[Introduction à la première partie]
- Publication type: Book chapter
- Book: L’Œuvre-trace. Questionnement de la présence (Antonio Tabucchi, Peter Handke et Pierre Péju)
- Pages: 37 to 37
- Collection: Comparative Perspectives, n° 147
Et le reste n ’ est-il
Par le souvenir détruit ?
W. G Sebald, 1999, p. 51.
Si l’on s’appuie sur les trois définitions que propose Paul Ricoeur, la trace aurait trait ou bien à l’objet matériel sur lequel se fonde le travail de l’historien, ou bien à l’empreinte mémorielle, que celle-ci soit envisagée comme trauma (affection produite par un événement marquant) ou comme simple souvenir, trace mnésique2. Ces trois valences se marient dans une même appréhension du passé dans le présent qui peut être celle de la reconstitution d’une affaire criminelle, d’un fait historique ou d’un événement individuel resté à l’état de vestige dans une mémoire indistincte.

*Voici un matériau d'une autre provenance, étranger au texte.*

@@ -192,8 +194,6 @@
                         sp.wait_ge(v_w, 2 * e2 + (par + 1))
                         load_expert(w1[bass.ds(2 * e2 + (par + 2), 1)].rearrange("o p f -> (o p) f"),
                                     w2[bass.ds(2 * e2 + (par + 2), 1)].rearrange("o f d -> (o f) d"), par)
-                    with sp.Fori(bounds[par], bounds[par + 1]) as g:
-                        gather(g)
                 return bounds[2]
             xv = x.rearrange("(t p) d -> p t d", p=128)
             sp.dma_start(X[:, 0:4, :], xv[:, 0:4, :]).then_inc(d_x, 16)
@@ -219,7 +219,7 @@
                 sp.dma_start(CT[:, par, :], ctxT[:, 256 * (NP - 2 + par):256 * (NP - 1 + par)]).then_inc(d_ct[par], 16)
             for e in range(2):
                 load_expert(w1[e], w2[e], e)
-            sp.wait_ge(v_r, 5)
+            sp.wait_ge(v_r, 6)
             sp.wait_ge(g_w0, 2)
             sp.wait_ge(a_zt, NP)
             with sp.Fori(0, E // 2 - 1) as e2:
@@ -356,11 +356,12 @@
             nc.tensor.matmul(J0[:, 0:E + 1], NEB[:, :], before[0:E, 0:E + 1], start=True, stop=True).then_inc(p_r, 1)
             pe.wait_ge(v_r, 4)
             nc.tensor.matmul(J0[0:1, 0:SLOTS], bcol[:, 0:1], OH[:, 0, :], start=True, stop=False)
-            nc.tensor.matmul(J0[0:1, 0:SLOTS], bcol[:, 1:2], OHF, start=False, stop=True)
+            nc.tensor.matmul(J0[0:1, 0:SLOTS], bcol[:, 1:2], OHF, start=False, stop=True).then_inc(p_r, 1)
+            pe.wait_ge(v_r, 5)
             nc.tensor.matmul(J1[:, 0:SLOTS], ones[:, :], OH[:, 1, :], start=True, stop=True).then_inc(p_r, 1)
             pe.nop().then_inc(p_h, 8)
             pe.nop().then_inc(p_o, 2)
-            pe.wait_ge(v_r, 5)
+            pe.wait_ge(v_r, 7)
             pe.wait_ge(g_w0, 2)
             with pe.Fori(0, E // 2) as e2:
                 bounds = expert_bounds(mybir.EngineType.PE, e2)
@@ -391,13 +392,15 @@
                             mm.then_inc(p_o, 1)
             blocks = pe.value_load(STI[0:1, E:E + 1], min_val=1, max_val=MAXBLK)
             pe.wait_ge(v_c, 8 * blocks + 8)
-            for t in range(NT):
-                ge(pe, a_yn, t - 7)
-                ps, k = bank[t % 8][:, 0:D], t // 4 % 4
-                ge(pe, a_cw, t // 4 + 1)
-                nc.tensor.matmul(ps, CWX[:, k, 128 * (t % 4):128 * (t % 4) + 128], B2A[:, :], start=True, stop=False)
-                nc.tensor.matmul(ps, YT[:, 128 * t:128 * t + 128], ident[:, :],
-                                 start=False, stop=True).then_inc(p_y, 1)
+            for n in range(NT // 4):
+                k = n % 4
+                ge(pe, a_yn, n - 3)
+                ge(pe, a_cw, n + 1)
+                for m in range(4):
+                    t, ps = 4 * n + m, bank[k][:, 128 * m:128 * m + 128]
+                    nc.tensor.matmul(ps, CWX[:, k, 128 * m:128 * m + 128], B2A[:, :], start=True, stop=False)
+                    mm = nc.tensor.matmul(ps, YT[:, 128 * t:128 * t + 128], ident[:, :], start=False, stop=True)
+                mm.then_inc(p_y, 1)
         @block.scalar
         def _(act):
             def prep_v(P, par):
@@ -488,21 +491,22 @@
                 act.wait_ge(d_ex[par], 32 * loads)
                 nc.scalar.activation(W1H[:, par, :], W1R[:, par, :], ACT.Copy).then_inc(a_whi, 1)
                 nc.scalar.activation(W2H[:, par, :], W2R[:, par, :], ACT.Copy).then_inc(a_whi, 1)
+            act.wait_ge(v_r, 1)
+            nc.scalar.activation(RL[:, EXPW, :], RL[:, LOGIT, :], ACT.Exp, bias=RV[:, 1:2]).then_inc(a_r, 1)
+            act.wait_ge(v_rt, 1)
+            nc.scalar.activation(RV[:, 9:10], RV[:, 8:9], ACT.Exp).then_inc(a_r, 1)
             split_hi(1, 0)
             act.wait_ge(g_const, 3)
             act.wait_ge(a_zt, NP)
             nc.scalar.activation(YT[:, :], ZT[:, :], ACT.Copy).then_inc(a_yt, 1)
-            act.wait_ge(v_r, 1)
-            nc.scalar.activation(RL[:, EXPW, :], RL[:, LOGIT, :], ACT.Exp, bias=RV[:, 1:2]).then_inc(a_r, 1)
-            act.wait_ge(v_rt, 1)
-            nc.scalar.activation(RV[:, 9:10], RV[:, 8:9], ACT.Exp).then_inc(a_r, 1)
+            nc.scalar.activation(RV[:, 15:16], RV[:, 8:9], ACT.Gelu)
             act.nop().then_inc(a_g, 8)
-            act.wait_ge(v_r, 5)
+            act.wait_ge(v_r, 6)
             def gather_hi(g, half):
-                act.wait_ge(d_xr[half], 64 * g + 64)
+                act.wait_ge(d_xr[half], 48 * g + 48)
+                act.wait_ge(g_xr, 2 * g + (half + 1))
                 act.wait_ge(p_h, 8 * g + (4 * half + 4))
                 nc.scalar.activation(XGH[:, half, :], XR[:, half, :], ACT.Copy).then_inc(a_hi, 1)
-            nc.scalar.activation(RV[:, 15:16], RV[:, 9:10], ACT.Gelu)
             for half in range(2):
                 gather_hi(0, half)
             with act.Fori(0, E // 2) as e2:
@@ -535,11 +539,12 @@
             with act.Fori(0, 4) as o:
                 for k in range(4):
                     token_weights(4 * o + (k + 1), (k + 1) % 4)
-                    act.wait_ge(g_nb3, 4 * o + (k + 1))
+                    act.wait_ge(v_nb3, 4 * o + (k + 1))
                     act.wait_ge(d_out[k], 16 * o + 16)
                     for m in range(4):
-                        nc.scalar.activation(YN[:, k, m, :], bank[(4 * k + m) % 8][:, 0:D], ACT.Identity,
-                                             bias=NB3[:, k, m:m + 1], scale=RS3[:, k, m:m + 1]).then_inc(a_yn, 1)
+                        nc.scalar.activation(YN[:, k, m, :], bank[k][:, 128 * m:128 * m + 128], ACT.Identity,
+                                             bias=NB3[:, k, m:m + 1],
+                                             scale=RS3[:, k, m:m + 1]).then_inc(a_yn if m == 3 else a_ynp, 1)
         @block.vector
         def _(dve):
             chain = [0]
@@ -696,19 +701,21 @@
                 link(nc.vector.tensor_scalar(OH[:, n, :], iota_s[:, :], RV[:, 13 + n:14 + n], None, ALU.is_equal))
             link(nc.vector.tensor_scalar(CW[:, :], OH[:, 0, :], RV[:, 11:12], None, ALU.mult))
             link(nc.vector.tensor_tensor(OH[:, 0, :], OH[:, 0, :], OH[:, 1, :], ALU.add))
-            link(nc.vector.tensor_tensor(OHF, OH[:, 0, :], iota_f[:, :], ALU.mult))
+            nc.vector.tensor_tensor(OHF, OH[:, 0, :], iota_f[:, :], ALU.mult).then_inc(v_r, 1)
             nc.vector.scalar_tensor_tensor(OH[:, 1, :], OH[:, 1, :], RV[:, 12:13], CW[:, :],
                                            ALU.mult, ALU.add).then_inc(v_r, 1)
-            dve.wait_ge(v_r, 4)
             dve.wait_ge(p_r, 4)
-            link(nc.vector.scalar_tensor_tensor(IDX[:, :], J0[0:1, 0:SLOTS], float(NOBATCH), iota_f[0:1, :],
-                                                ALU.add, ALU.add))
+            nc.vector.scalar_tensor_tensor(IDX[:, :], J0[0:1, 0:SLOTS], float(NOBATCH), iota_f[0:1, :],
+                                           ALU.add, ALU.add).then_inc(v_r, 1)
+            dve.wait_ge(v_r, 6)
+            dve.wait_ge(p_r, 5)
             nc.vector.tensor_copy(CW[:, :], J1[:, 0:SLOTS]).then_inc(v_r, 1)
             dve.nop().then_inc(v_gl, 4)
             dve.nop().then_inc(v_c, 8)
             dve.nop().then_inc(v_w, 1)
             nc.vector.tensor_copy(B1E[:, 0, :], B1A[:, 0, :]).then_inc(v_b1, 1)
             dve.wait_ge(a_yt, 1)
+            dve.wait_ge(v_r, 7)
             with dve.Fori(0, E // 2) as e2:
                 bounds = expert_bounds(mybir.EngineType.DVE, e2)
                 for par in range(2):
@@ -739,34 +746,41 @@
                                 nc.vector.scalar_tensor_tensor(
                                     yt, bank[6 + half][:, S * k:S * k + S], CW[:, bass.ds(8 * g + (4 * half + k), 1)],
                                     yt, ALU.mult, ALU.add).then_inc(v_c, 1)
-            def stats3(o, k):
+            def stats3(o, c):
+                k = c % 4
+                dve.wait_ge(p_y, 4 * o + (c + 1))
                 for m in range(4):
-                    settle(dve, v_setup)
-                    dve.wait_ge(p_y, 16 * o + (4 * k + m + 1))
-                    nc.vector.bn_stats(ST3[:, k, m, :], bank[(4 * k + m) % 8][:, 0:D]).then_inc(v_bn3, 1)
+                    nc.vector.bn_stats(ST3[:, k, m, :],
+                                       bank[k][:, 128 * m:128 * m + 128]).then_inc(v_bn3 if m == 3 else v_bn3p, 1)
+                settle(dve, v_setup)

Il est ainsi intéressant de faire jouer entre eux les modèles épistémologiques du roman policier, de l’historiographie et de la psychanalyse, comme le fait Carlo Ginzburg qui regroupe ces trois modalités de la quête sous la notion de « paradigme indiciaire » (Ginzburg, (1986) 1989). Cependant, dans notre perspective, les codes génériques du roman policier seront adoptés pour mieux être mis à distance : l’ordonnancement logique – qui va de pair avec un ordre social – est détourné par les œuvres de notre corpus qui ne proposent pas de réelle clôture à une enquête qui hante l’esprit du lecteur bien après qu’il a refermé le livre. La quête est davantage organisée selon le modèle psychique de la mémoire, en tant que celle-ci, d’un point de vue individuel et collectif, présente des écrans et des déplacements, des traces indéchiffrables et des retours inopinés d’événements marquants. Les personnages des récits de notre corpus, assaillis par leurs propres souvenirs, se font historiens d’un réel qui se désagrège et qui est le lieu révélateur des faux oublis et de possibles résurgences.